Lucy Connolly, a mother and childminder who received a 31-month prison sentence for ‘inciting racial hatred’ over a single (quickly deleted) tweet posted in the wake of the Southport Murders, is just one of many Brits that the state has pursued for such crimes in recent years. British police presently make 30 arrests per day for online speech offences, with many of these treated far more seriously than violent, sexual, or acquisitive crimes. Connolly’s was one of 44 convictions for ‘stirring up racial hatred’ last year, a record high induced by Lord Hermer, who advised during the summer 2024 unrest that the sixty-year-old offence could be used to go after online speech. As Attorney General, Hermer is required to sign off on each individual charge for these offences.
Today, many understand the Connolly case as part of Labour’s draconian crackdown on that unrest, and therefore as a specific issue with ‘two-tier Keir’ and his government’s persecution of its political opponents. In reality, the problem goes deeper than those people suggest. Indeed, apologists for Connolly’s conviction are correct to point our that her punishment was well within current sentencing guidelines, and thereby to imply that her imprisonment represents the normal functioning of modern British justice. The British state has been set up in this way for decades, with draconian speech laws restricting the ability of the native majority to express dissent having been its favoured method of managing a multicultural society since the sixties.
As a previous Pimlico Journal contributor has noted:
Here, large scale multiculturalism undemocratically arose in the latter decades of the twentieth century, without popular consent being given, or even sought, and thus was doomed from the start. Unlike in Singapore, British multiculturalism carries the stench of imposition; a top-down experiment whose costs are borne unevenly, and whose benefits are loudly asserted, but rarely felt.
This well summarises the inherently unstable nature of our political settlement on immigration, and why it has necessitated such stringent constraints on our liberties.
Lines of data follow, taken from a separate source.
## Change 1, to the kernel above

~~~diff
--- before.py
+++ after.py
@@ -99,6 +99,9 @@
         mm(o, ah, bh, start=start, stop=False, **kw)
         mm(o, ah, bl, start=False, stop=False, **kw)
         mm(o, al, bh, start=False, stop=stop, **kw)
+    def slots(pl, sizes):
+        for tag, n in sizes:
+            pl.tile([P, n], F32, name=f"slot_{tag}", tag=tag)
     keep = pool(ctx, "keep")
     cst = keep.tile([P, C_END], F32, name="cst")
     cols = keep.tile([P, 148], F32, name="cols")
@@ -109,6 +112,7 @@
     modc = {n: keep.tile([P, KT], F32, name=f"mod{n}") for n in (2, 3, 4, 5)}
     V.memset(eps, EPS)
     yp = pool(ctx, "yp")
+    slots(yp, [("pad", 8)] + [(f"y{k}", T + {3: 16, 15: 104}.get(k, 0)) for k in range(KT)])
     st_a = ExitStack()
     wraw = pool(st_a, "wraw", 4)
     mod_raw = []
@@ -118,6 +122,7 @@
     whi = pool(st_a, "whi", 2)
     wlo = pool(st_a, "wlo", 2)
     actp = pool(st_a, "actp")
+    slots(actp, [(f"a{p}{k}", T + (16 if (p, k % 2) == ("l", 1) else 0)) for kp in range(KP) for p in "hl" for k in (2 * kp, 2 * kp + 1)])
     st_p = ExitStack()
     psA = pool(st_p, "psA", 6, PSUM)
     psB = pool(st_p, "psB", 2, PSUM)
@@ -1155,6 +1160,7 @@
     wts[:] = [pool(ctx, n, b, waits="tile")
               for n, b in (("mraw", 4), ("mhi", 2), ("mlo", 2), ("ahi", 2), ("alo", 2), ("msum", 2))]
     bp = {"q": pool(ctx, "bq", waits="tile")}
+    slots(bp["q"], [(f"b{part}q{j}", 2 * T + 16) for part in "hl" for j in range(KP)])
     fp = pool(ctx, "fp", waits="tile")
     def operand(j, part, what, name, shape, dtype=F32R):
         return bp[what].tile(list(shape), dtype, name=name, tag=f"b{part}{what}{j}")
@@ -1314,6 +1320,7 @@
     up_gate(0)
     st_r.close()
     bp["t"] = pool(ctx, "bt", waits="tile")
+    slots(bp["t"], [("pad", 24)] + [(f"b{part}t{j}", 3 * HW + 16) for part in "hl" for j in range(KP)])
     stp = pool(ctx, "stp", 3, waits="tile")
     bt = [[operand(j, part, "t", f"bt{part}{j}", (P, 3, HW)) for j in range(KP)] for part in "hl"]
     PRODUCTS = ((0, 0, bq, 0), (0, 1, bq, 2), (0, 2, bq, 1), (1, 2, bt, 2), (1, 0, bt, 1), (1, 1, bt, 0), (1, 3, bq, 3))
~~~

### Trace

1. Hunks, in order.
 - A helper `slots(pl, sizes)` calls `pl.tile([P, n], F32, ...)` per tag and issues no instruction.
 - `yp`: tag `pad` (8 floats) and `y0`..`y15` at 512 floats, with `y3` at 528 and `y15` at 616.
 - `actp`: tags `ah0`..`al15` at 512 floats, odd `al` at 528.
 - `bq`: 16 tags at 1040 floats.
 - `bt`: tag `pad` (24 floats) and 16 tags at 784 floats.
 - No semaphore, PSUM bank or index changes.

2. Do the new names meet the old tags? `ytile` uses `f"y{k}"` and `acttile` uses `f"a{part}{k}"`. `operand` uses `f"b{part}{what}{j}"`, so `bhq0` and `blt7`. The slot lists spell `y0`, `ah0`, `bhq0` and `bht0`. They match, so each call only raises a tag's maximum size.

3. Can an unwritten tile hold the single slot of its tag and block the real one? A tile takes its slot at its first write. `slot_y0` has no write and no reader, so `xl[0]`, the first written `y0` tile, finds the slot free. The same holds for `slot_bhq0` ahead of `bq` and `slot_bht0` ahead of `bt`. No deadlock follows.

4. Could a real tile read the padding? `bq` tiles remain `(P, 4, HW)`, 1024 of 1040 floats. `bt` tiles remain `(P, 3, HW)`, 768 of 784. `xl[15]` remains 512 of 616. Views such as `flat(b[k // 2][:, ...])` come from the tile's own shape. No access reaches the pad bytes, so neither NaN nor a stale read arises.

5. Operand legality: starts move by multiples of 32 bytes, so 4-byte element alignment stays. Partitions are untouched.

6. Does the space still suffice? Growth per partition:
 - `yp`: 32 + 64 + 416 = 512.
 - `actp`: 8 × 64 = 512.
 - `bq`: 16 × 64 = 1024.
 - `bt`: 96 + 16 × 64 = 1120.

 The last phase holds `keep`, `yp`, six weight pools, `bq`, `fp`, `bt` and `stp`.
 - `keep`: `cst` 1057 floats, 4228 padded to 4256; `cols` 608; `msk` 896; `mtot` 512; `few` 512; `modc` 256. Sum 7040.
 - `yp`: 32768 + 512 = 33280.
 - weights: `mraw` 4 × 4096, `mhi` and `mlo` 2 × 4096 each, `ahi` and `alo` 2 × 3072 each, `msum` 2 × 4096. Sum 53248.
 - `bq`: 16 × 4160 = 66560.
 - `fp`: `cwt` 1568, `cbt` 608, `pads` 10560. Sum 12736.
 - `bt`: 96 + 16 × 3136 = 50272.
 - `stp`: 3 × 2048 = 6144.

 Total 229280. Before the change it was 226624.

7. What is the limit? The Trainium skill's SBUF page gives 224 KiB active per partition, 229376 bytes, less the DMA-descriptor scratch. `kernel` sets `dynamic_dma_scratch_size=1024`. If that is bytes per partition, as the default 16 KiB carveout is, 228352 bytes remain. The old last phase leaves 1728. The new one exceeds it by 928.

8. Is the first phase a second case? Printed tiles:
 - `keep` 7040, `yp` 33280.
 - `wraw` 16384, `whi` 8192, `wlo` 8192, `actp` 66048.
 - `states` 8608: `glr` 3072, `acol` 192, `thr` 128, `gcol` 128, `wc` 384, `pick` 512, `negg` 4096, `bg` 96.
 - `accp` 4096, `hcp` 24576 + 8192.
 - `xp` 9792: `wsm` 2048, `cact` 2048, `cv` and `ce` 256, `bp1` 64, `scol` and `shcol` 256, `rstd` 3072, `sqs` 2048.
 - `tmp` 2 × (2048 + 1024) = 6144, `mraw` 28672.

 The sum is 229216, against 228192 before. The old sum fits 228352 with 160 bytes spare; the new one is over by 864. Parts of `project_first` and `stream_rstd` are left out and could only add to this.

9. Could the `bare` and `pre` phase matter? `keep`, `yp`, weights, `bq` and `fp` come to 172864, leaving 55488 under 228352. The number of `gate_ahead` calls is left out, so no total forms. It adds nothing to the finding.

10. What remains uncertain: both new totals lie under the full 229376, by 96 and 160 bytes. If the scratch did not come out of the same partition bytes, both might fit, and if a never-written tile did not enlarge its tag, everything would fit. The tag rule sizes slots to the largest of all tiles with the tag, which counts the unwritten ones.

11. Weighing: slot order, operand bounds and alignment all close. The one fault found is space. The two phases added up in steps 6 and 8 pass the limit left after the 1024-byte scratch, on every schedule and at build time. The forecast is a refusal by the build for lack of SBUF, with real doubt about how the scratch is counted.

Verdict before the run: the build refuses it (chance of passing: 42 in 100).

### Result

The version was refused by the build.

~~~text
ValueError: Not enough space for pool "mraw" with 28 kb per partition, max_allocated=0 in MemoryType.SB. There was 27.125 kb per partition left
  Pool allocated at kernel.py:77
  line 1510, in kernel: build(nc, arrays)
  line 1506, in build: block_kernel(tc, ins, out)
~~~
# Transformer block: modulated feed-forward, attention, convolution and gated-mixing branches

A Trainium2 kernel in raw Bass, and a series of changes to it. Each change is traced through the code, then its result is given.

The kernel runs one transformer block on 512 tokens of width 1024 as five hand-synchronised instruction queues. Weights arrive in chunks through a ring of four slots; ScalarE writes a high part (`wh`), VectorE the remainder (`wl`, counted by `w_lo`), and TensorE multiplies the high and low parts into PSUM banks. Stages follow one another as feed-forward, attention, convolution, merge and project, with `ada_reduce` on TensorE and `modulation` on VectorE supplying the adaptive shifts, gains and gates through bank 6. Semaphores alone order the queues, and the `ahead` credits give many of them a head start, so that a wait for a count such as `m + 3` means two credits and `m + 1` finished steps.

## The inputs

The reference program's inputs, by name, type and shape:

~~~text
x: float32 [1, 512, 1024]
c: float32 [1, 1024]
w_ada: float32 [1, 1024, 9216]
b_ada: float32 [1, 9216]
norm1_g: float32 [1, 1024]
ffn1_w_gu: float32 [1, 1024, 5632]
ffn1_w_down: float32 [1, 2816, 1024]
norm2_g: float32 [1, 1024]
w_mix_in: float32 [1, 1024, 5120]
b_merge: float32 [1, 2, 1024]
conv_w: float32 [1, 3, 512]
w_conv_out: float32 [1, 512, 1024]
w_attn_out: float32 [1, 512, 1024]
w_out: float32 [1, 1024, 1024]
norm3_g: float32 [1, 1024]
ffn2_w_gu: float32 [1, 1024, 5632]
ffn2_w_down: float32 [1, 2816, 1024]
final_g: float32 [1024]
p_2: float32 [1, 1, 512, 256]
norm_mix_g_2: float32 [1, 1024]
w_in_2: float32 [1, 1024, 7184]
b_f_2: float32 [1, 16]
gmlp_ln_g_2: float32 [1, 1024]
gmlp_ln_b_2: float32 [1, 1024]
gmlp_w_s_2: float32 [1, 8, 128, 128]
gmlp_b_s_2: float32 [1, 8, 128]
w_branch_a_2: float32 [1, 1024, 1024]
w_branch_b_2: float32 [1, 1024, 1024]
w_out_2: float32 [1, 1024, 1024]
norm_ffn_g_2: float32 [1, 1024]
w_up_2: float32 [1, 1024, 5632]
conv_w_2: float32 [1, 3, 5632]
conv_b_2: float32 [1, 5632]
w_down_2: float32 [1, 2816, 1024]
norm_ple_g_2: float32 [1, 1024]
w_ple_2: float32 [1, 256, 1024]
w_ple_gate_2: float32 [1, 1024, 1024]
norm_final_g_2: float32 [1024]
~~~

However, to understand the speech restrictions under which we now suffer and the unequal justice that flows from them, one must understand their intellectual roots as well as their legal basis.
The Parliamentary debate at the Second Reading of the Race Relations Act 1965 (RRA) is illuminative for this purpose. Speaking in favour of the bill, Labour MP for Dover David Ennals gave the following argument:
The hon. Member for Buckinghamshire, South, said that the Bill would be an encroachment on personal freedom. I do not know what sort of personal freedom he was talking about. Was he talking about the personal freedom to discriminate against people because of their colour, nationality or ethnic group—the freedom to stir up hatred against other groups? I should not have thought that this was the sort of freedom that we would wish to preserve in our society.
The right hon. Member for Monmouth (Mr. Thorneycroft), in a speech which introduced an unfortunate party element, referred to the taints of criminality on the kindly British people. It is not the kindly British people who are the targets of the Bill; it is those twisted people—and happily they are few in our society—who can cause great harm and great damage and great hurt to fellow human beings who, we believe, must be enabled to live in equality with ourselves.
I welcome the Bill. It is necessary to put the law on the side of racial equality and non-discrimination. I agree with those who have said that this is not a subject in respect of which legislation is easy. We must not restrain legitimate freedoms. It is clear from the drafting of the Bill and from our knowledge of those behind it that there is no intention of restricting legitimate human freedoms. It is clear, too, that it is not the intention of the Bill to round up and catch as many as we can who are found to be discriminating. Cases can be brought only with the authority of the Director of Public Prosecutions.
We fought a war for freedom, and all Members, on both sides of the House, wish to preserve that freedom. But we also fought a war against an abominable racist theory, and while, in the main, that theory was defeated with the people who advocated it, there are still some in our community who advocate similar theories. It is against those that the Bill is directed.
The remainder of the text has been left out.